Title VI: Alternative Dispute Resolution and Trial · Last amended July 1, 2017 · Last verified July 14, 2026

In one sentenceRule 41 governs how a plaintiff or defendant can end a civil action -- voluntarily by notice, stipulation, or court order, or involuntarily for failure to prosecute -- and specifies which dismissals count as a final adjudication on the merits.

Full Text of Rule 41

Text sizeJump to: (a) (b) (c) (d) (e)

(a) Voluntary dismissal.
(1) By the plaintiff.
(A) Without a Court Order. Subject to Rules 73, and 77(e) and any applicable statute, the plaintiff may dismiss an action without a court order by filing:
(i) a notice of dismissal before the opposing party serves either an answer or a motion for summary judgment; or
(ii) a stipulation of dismissal signed by all parties who have appeared.
(B) Effect. Unless the notice or stipulation states otherwise, the dismissal is without prejudice. But if the plaintiff previously dismissed any state or federal court action based on or including the same claim, a notice of dismissal operates as an adjudication on the merits.
(2) By court order; Effect. Except as provided in subsection (a)(1), an action may be dismissed at the plaintiff's request only by court order, on terms that the court considers proper. If a defendant has pleaded a counterclaim before being served with the plaintiff's motion to dismiss, the action may be dismissed over the defendant's objection only if the counterclaim can remain pending for independent adjudication. Unless the order states otherwise, a dismissal under this subsection (2) is without prejudice.
(b) Involuntary dismissal; Effect.
(1) Failure to prosecute or comply with rules. If the plaintiff fails to prosecute or to comply with these rules or a court order, a defendant may move to dismiss the action or any claim against it.
(2) Dismissal in court trial. In an action tried without a jury, after presentation of plaintiff's evidence, the defendant, without waiving the right to offer evidence in the event the motion is not granted, may move for a dismissal on the ground that upon the facts and the law the plaintiff has shown no right to relief. The court may then determine the facts and render judgment against the plaintiff or may decline to render any judgment until the close of all the evidence. If the court renders judgment on the merits against the plaintiff, the court must make findings as provided in Rule 52.
(3) Effect of dismissal. Unless the dismissal order states otherwise, a dismissal under this subsection (b) and any dismissal not under this rule, except one for lack of jurisdiction or failure to join a party under Rule 19, operates as an adjudication on the merits.
(c) Dismissing a counterclaim, crossclaim, or third-party claim. This rule applies to a dismissal of any counterclaim, crossclaim, or third-party claim. A claimant's voluntary dismissal under Rule 41(a)(1)(A)(i) must be made:
(1) before a responsive pleading is served; or
(2) if there is no responsive pleading, before evidence is introduced at a hearing or trial.
(d) Costs of a previously dismissed action.
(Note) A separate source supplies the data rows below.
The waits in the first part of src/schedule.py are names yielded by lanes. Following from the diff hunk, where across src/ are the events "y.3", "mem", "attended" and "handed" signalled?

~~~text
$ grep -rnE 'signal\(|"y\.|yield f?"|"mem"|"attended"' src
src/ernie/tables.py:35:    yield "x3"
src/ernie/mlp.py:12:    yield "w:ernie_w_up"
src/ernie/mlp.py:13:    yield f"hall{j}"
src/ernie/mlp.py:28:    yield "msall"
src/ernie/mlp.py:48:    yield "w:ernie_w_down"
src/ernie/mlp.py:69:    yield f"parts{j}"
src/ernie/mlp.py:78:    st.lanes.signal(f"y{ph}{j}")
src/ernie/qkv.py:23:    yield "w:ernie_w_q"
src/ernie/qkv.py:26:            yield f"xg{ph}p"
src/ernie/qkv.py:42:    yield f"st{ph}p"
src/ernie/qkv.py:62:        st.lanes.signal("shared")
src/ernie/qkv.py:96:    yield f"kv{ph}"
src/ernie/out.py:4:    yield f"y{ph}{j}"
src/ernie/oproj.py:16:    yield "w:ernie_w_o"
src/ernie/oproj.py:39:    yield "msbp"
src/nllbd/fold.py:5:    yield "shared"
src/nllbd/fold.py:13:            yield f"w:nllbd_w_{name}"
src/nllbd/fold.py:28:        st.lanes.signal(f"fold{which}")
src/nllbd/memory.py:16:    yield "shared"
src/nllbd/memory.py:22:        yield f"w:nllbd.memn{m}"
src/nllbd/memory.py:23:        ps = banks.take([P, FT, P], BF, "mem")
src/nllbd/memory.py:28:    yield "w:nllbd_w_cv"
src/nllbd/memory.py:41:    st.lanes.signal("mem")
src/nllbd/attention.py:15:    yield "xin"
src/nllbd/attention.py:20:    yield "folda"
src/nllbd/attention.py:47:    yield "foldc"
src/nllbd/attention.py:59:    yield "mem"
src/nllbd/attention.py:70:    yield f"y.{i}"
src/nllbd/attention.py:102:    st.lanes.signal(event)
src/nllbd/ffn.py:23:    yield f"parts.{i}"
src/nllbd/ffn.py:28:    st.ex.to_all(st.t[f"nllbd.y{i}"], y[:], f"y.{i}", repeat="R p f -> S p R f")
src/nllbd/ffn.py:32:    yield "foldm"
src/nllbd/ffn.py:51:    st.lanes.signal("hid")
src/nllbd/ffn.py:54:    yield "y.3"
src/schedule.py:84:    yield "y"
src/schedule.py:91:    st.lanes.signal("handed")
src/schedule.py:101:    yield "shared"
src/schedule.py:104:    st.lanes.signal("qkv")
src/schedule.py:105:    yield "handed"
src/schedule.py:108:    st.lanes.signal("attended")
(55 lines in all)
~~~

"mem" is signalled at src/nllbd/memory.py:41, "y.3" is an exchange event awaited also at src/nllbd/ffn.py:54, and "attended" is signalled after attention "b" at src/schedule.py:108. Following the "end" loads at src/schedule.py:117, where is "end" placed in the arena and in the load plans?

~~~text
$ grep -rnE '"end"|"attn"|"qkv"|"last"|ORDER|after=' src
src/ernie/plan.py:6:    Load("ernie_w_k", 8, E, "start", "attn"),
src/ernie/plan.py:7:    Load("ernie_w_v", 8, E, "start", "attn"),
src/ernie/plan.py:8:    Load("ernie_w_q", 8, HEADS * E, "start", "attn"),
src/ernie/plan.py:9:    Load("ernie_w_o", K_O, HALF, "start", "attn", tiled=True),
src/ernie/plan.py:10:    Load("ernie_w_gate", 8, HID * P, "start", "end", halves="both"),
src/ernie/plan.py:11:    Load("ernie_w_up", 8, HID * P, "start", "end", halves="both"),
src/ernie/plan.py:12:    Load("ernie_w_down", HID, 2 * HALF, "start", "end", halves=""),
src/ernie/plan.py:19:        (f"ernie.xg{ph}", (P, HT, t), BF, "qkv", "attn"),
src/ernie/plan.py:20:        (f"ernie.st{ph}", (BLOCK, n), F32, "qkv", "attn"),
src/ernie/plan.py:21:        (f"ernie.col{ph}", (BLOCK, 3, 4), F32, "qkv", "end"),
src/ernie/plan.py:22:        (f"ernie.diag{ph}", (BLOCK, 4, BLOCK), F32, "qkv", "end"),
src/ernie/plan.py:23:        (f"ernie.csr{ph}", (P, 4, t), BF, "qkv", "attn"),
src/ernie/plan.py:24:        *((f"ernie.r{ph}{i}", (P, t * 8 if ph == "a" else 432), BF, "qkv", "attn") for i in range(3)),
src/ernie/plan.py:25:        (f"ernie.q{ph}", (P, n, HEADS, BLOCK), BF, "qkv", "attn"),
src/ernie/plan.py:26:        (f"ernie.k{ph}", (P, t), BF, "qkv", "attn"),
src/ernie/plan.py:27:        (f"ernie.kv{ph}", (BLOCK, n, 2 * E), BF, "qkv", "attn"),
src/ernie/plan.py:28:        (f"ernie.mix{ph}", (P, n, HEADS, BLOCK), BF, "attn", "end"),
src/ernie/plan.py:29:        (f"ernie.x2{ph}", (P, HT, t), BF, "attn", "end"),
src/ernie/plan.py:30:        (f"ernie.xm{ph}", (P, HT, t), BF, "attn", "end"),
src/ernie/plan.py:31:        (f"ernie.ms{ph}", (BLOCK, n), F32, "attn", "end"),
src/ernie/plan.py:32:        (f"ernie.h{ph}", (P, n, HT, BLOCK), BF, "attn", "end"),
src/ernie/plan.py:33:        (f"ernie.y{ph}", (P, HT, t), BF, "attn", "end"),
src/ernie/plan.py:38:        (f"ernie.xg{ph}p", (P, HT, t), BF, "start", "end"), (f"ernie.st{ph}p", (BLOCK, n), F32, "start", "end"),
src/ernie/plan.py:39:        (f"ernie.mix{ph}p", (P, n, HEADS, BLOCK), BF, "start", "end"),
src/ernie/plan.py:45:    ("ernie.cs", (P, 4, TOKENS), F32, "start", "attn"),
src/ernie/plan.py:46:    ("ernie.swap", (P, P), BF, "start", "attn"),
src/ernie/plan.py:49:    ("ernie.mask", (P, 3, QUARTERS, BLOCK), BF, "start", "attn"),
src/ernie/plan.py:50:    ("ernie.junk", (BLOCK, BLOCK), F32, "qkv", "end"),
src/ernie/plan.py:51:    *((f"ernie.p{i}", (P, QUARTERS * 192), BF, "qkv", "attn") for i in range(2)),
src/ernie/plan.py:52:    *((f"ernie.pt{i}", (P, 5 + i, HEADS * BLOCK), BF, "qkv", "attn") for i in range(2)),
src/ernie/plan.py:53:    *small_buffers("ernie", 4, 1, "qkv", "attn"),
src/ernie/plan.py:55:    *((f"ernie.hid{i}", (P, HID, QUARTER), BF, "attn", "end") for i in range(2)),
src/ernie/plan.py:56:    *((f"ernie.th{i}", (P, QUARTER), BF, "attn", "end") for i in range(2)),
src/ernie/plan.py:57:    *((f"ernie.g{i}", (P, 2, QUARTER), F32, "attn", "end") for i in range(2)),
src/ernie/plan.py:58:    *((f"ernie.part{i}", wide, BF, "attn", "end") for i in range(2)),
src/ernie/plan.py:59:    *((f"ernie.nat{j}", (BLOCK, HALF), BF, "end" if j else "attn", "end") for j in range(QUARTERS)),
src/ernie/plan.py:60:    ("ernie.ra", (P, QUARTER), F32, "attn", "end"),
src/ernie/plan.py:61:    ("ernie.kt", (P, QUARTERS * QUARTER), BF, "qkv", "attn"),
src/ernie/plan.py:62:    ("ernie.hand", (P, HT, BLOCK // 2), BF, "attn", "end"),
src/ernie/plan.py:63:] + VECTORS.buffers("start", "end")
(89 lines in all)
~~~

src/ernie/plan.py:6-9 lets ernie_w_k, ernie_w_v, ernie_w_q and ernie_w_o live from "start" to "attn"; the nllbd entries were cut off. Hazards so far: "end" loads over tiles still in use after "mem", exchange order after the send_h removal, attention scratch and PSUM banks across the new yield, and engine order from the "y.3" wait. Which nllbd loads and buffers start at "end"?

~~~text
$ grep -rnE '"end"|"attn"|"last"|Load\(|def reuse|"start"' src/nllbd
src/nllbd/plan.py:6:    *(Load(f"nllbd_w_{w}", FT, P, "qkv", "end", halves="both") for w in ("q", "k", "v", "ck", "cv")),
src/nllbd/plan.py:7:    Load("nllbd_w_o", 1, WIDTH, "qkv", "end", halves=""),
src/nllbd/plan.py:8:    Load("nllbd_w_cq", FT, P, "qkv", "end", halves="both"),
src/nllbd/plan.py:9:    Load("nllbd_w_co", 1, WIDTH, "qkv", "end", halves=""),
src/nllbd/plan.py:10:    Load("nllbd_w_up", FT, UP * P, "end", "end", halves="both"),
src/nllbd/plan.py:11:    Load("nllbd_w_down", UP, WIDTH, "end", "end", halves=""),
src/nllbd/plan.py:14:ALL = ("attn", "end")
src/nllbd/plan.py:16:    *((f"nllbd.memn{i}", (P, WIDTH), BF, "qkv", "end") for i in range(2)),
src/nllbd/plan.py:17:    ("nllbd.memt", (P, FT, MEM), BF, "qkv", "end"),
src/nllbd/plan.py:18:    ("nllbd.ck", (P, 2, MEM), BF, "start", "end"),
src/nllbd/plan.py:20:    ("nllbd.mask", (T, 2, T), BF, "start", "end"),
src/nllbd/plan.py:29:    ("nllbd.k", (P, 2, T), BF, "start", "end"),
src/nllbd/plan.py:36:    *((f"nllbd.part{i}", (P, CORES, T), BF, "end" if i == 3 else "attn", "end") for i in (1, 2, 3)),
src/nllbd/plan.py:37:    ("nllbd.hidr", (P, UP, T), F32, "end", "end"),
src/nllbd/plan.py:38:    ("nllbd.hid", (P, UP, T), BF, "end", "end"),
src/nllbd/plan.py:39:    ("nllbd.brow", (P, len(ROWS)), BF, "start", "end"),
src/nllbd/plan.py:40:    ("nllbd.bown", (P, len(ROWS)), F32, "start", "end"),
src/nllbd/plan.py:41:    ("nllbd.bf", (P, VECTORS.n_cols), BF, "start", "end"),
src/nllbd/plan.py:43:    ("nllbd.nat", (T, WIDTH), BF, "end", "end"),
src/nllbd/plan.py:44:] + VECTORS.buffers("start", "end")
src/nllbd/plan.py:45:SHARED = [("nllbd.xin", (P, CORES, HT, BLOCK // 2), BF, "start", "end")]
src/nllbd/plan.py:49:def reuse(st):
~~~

If a plaintiff who previously dismissed an action in any court files an action based on or including the same claim against the same defendant, the court:
(1) may order the plaintiff to pay all or part of the costs of that previous action; and
(2) may stay the proceedings until the plaintiff has complied.
(e) Dismissal of inactive cases. Any action, appeal or proceeding, except for guardianships, conservatorships, and probate proceedings, in which no action has been taken for a period of 90 days may be dismissed unless there is a showing of good cause for retention.
(1) Dismissal pursuant to this rule is with prejudice in the case of appeals and without prejudice as to all other matters.
(2) At least 14 days prior to such dismissal, the clerk must give notice of the pending dismissal to all parties or their attorneys of record.

Amendment History

(Adopted March 1, 2016, effective July 1, 2016; amended May 5, 2017, effective July 1, 2017.)

Plain-English Summary

Rule 41 lets a plaintiff walk away from a case without a fight, but only within limits. Before the other side answers or moves for summary judgment, a plaintiff can dismiss by filing a simple notice, or at any point if every appearing party signs a stipulation. That kind of dismissal is without prejudice -- unless the plaintiff already dismissed the same claim once before, in which case the second notice of dismissal counts as a decision on the merits and blocks a third try. Once the case has moved further along, dismissal at the plaintiff's request needs a court order, and if the defendant has already filed a counterclaim, the court cannot dismiss the plaintiff's claims over the defendant's objection unless that counterclaim can still be resolved on its own.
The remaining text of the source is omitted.